Gulf countries are “becoming the partner of choice," Joel Rayburn, Trump’s nominee to be the State Department’s top Middle East official, said at a Senate confirmation hearing Thursday. The president’s trip “proves it is time we expand on our relationships in the Gulf, expand them from security to prosperity," he added.

But in a reminder that the region’s conflicts have often soured optimism about transformed relationships, Saudi Arabia’s foreign ministry condemned Israel’s war in Gaza as Trump departed the region, denouncing what it called “repeated assaults by the Israeli war machine on the Palestinian people."

Gaza had drawn drew little mention as the oil-rich Gulf nations paraded Trump through grand palaces and an ornate mosque, committed to trillions in U.S. investment, invited top business leaders for opulent gatherings, lined streets with mounted camels and horses, and lighted up buildings—including the world’s tallest skyscraper in Dubai—with projections of the American flag.

Sheikh Mohamed bin Zayed Al Nahyan, president of the United Arab Emirates, welcomed President Trump upon his arrival Thursday in Abu Dhabi.

His hosts heaped praise on Trump, who avoided delivering what had become familiar messages by past administrations about human rights.
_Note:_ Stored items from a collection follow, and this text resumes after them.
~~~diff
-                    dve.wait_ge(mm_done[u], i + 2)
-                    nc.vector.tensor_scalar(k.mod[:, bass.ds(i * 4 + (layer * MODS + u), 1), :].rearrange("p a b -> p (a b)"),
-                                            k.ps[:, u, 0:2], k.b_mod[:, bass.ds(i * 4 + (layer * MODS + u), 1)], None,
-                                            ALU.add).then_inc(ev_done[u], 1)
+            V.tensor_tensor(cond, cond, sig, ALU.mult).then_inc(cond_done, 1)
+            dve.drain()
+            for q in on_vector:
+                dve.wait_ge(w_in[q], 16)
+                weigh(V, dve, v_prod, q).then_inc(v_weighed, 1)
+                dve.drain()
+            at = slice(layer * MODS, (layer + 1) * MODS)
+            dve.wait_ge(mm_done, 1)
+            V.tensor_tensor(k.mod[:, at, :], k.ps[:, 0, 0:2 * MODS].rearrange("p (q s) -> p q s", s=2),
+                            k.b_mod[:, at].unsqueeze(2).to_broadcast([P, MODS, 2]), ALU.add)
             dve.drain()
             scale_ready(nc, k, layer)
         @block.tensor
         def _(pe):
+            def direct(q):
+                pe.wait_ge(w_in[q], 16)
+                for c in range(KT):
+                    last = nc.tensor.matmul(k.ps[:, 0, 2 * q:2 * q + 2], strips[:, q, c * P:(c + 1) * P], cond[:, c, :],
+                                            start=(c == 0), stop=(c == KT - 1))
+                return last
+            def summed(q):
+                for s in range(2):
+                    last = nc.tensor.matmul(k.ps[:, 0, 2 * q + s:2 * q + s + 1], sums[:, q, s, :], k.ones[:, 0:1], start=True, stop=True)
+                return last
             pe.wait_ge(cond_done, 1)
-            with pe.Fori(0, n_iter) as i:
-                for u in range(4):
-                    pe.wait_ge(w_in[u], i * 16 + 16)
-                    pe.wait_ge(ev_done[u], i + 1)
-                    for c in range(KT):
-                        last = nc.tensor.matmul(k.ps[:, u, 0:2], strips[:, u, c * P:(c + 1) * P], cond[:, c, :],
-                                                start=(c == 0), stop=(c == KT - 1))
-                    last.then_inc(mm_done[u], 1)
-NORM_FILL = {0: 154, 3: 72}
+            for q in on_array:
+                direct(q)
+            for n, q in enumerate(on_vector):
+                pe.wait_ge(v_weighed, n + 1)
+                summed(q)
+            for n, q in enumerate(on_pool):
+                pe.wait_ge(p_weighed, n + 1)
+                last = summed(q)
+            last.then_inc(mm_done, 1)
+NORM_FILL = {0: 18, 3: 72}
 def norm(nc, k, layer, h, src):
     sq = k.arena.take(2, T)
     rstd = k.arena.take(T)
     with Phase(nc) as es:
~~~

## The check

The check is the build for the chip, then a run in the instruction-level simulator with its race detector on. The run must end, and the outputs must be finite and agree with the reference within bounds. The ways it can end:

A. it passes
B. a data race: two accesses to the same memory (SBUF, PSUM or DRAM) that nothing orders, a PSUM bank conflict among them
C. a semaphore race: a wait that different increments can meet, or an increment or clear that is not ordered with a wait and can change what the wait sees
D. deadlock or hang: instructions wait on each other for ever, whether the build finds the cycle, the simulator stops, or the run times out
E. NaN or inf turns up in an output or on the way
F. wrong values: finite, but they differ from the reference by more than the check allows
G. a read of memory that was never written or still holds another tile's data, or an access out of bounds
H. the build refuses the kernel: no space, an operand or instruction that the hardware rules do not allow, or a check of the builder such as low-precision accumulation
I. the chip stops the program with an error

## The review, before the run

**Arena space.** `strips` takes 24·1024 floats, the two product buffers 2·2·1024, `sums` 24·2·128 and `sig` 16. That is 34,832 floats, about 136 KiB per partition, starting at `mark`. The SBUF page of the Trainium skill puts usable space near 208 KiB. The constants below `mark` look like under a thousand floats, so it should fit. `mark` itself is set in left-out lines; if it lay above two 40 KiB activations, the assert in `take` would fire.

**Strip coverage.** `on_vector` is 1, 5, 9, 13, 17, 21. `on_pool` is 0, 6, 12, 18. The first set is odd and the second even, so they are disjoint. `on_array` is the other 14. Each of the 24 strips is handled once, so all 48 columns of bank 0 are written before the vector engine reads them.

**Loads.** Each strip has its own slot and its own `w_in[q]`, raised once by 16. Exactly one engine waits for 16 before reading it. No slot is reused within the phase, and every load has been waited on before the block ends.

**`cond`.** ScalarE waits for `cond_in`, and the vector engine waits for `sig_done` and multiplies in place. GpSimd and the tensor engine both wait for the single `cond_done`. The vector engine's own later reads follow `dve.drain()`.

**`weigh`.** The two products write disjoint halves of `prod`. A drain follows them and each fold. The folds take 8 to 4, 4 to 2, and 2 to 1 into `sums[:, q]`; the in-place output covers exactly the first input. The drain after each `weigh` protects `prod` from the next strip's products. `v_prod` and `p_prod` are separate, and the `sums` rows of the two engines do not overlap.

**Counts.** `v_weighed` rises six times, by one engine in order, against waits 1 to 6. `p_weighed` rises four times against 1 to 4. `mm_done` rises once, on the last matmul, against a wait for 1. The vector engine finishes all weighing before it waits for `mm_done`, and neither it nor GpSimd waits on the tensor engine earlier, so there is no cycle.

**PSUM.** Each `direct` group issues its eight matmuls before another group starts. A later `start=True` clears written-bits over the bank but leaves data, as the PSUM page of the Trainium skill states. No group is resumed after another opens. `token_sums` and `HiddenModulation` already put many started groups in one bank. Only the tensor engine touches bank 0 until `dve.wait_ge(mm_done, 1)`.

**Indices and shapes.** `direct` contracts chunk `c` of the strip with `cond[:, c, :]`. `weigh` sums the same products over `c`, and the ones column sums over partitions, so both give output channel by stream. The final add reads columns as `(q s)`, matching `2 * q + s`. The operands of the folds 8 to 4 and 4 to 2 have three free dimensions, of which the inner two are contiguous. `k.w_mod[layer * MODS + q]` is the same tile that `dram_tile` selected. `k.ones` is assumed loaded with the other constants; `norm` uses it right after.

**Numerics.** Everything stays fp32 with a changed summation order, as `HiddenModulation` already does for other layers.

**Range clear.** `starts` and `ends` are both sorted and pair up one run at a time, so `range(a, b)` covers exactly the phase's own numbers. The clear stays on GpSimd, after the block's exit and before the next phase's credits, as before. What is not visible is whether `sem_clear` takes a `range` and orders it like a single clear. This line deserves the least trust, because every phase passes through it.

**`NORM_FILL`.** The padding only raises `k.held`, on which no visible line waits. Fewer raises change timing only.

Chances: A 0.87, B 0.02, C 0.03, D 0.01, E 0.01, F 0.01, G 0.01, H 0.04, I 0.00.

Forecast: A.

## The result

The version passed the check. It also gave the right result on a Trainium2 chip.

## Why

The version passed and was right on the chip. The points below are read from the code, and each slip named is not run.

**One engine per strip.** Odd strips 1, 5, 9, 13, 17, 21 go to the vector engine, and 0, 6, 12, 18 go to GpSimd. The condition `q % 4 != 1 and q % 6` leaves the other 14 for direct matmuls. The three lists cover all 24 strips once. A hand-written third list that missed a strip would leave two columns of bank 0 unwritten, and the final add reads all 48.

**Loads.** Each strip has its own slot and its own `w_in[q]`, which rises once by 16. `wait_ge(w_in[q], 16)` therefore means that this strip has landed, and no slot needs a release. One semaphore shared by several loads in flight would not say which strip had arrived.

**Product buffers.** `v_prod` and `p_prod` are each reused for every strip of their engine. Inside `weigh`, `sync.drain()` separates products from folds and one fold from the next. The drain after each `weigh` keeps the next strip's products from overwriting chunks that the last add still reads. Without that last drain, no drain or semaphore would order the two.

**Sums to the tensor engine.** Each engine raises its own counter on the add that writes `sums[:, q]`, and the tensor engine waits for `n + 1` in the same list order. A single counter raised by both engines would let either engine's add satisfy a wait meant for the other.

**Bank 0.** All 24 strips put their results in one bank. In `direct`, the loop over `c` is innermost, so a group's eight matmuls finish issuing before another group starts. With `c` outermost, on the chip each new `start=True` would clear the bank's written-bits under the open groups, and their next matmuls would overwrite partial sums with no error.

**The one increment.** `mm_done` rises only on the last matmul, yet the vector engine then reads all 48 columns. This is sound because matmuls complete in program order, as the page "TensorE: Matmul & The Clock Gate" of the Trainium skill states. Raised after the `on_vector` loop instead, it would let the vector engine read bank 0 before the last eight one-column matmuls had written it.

Arabs didn’t need Westerners “giving you lectures on how to live," Trump said.

No one pulled out the stops more than the Saudis, the deep-pocketed regional heavyweight that has begun to flex its muscle after decades of passivity. Crown Prince Mohammed bin Salman guided Trump throughout the entire 36-hour visit, ending with Trump bidding the monarch farewell on the tarmac.

“The U.S.-Saudi relationship has been a bedrock of security and prosperity," Trump said during his stay in Riyadh. “It is more powerful than ever before, and, by the way, it will remain that way."

Trump added that it was his dream for Saudi Arabia to normalize relations with Israel, which would amount to a diplomatic masterstroke that could transform the Middle East and was a major unfulfilled goal of Biden’s presidency. Trump told a large gathering in Riyadh, with Prince Mohammed in the front row, that the kingdom could reach that decision on its own time, an acknowledgment that a formal diplomatic rapprochement was unlikely as long as the Gaza war continued.

Arab governments have heard vows of U.S. support before—including from Trump during his first term—only to see Washington stay more closely aligned with Israel than with them. In 2019, during his first term, Trump vowed to retaliate against Iran after a drone attack on a Saudi oil facility that the U.S. blamed on Tehran but he canceled the strike, angering Saudi leaders.

Qatari military jets escorted Trump’s plane as it prepared to land in Doha Wednesday.

But it has been Netanyahu who has found himself on the outside recently, starting in April when Trump announced nuclear talks with Iran during the Israeli leader’s visit to the White House.

Although Trump says he would prefer an agreement with Tehran not to develop a nuclear weapon, he has threatened that Iran could face attack if no deal was reached. That approach would align Trump more closely once again with Netanyahu’s view about how to halt Iran’s nuclear program. Yet that is only one of the disagreements between him and Israel.

Earlier this month, he struck a deal with Houthi militants to stop attacking U.S. ships, but not Israel. Before arriving in the Middle East, he negotiated the release of Israeli-American hostage Edan Alexander with Hamas while Israeli hostages remained in captivity, and during the trip this week he agreed to lift sanctions on Syria after a personal appeal by Prince Mohammed, breaking with Israel, which has been skeptical of the new government in Damascus.

When Trump came to the Middle East during his first term, he also made Saudi Arabia his first stop, but he later flew to Israel, met with Netanyahu and prayed at the Western Wall in Jerusalem, becoming the first sitting president to do so.

This time, in Abu Dhabi, Trump made his first visit to a mosque as president, a stunning turnaround for a politician who once declared, “Islam hates us."